This course covers advanced accounting topics in financial accounting such as: business combinations, partnership accounting, debt restructure, the accounting for estates, segment disclosure requirements, and interim reporting requirements. The course is designed to develop an understanding of the purchase method of consolidations before introducing students to worksheet procedures for the preparation of consolidated financial statements. In addition to consolidations, the course will cover the creation/dissolution of partnerships, the addition/retirement of partners, corporate reorganizations, debt restructures, the preparation of an estate charge/discharge statement, required segment disclosure information, and differences between annual and quarterly reporting requirements. Prerequisite: AC 312
Accounting Theory is a course in basic accounting theory or the "whys" of the current reporting standards. The course reviews the historical development of accounting theory and explores its impact on current accounting practices. Current reporting standards are reviewed regarding the theoretical rational for such and the tie-in to the conceptual framework. Other areas of discussion will include the policy making process, contemporary accounting issues, and some comparisons of U.S. reporting standards to international accounting requirements. Prerequisite: AC 312
This course focuses on the study of current standards of practice in international financial accounting and a comparison of U.S. GAAP to practices in other countries. Emphasis is placed on understanding the importance of convergence of financial reporting and the adoption of international financial reporting standards, the role international accounting standards play in the global market place, and the impact of these standards on U.S. GAAP. The course also covers issues related to management decision-making in the global marketplace including transfer pricing, taxation, strategic planning and control. Prerequisite: AC 312
This course includes current managerial and cost accounting issues, such as Just in Time (JIT), balanced scorecard, Activity-Based Costing (ABC) accounting, strategic cost management, meaningful report writing for management, and quality and performance measurement.
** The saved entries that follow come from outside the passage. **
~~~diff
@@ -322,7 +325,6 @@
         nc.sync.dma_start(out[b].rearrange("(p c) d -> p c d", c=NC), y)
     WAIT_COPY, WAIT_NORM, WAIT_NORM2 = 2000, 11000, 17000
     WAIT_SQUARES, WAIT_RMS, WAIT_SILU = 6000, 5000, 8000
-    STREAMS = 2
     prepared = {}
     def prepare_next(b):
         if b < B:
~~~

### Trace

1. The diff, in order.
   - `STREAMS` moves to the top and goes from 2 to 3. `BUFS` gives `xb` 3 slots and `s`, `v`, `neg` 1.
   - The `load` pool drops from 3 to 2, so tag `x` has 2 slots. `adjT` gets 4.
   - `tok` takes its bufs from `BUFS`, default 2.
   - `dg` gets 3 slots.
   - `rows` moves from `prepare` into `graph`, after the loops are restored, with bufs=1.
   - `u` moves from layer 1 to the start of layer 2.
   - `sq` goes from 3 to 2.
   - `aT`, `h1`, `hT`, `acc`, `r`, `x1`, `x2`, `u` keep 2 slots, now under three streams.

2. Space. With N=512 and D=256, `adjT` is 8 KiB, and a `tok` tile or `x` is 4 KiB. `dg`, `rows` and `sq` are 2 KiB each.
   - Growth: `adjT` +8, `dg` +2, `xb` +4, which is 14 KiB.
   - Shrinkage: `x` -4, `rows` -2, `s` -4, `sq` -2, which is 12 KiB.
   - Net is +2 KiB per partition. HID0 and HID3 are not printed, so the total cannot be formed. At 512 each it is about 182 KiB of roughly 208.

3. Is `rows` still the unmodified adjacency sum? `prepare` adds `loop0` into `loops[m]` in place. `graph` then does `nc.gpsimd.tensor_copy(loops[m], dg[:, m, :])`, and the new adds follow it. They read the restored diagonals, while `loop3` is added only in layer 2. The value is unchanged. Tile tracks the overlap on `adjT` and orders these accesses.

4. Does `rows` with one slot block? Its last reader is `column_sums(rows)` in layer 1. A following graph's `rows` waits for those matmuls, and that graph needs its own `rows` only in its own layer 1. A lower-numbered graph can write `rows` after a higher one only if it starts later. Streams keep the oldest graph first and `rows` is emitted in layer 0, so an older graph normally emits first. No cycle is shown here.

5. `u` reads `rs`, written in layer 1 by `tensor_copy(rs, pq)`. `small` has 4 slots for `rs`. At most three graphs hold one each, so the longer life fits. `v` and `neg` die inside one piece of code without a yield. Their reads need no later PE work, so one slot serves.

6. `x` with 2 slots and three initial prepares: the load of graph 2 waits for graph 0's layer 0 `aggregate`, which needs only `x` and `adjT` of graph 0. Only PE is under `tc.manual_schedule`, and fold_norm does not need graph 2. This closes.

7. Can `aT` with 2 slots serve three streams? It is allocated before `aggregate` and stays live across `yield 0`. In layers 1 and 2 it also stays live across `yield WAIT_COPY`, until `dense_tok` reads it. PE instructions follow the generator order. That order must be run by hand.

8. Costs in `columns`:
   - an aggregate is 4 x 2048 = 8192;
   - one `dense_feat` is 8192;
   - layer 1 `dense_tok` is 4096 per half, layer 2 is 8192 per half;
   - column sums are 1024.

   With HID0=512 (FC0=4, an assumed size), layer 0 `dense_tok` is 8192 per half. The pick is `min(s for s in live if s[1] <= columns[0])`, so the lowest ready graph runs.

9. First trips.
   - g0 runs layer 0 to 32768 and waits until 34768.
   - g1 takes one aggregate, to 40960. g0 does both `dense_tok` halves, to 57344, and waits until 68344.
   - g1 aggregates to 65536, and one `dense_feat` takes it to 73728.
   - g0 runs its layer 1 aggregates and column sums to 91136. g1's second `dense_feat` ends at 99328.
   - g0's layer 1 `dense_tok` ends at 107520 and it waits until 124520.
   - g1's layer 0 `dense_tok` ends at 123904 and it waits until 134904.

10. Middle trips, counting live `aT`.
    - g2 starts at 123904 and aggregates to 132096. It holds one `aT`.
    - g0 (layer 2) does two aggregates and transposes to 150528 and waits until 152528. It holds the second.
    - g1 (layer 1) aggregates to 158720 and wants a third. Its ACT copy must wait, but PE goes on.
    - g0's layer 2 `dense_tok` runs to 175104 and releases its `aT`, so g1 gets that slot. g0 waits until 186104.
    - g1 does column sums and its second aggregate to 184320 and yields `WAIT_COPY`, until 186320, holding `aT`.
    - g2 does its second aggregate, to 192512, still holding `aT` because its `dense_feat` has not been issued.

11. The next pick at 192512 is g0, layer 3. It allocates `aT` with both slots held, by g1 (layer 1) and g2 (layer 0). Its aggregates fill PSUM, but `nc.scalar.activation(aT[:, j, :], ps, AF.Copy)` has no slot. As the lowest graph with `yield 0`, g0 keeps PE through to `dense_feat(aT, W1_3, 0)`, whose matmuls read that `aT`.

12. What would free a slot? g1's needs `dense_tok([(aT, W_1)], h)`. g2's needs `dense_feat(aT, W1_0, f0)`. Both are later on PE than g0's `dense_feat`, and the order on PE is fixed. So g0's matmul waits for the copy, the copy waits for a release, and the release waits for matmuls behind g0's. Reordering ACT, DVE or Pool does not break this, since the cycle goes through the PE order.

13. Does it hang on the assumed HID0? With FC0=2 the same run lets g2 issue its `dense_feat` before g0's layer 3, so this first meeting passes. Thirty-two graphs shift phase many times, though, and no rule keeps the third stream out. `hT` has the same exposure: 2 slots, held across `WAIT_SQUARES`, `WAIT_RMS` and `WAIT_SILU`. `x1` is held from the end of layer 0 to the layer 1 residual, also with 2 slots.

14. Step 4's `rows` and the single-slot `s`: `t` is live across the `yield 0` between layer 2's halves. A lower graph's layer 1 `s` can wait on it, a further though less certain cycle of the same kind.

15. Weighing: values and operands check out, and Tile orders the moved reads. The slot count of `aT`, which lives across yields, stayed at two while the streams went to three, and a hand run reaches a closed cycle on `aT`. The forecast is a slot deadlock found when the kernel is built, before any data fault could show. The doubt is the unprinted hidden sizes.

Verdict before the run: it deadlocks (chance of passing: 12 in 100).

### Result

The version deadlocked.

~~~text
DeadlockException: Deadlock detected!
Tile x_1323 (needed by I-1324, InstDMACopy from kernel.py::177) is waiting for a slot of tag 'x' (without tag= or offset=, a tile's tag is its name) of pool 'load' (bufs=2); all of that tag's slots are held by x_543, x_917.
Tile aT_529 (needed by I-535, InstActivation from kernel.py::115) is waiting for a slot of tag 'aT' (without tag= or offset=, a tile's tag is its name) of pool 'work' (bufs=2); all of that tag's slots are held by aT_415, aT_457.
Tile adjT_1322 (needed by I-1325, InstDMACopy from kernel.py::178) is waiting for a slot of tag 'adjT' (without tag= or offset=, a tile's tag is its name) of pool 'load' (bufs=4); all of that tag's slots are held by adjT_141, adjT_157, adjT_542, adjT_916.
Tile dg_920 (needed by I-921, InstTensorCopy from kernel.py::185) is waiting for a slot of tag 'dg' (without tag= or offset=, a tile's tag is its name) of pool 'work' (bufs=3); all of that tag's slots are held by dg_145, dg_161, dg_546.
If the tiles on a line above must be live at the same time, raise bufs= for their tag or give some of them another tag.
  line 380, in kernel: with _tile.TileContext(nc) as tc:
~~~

This course uses a "hands-on approach" encouraging participation and interaction through the use of computer projects, case studies, and classroom discussions. Prerequisites: AC 321 or MBA 641
This class covers the creation, formation, and liquidation of C corporations as well as tax practices and ethics as they relate to C corporations. Also covered will be taxation across state lines, business tax credits, and international tax. Prerequisite: AC 331
The course covers auditing techniques and procedures as prescribed by the Auditing Standards Board and the Public Accounting Oversight Board. Emphasis is placed on developing audit evidence, evaluating audit risks, and preparing audit reports. Also covered are other attest and non-attest engagements such as reviews and compilations. The course also covers professional ethics, legal liability of the auditor and the impact of the PCAOB on the development of professional standards. Students will apply their understanding of the audit function as required by the PCOAB through research and presentations. Prerequisite: 12 credit hours of accounting to include AC 312
This course is designed to look at topics beyond those covered in basic auditing classes. Students study in-depth current standards of practice in areas such as fraud detection, internal and EDP auditing, and specialized attestation engagements. Also emphasizes the ethical, legal, and regulatory environment of auditing and theoretical issues. Prerequisite: AC 442
This course examines current concepts in accounting information systems emphasizing the security/control of systems as well as digital forensic information and investigation. Focus is placed on security and control issues from an accounting and auditing perspective along with the related technology issues and the impact on business cycles. The processing of accounting data and the controls necessary to assure accuracy and reliability of data by a responsive accounting system are also emphasized. Technology issues used by auditors and forensic accountants and highlighted by the American Institute of Certified Public Accountants (i.e. data mining) are an integral part of this course.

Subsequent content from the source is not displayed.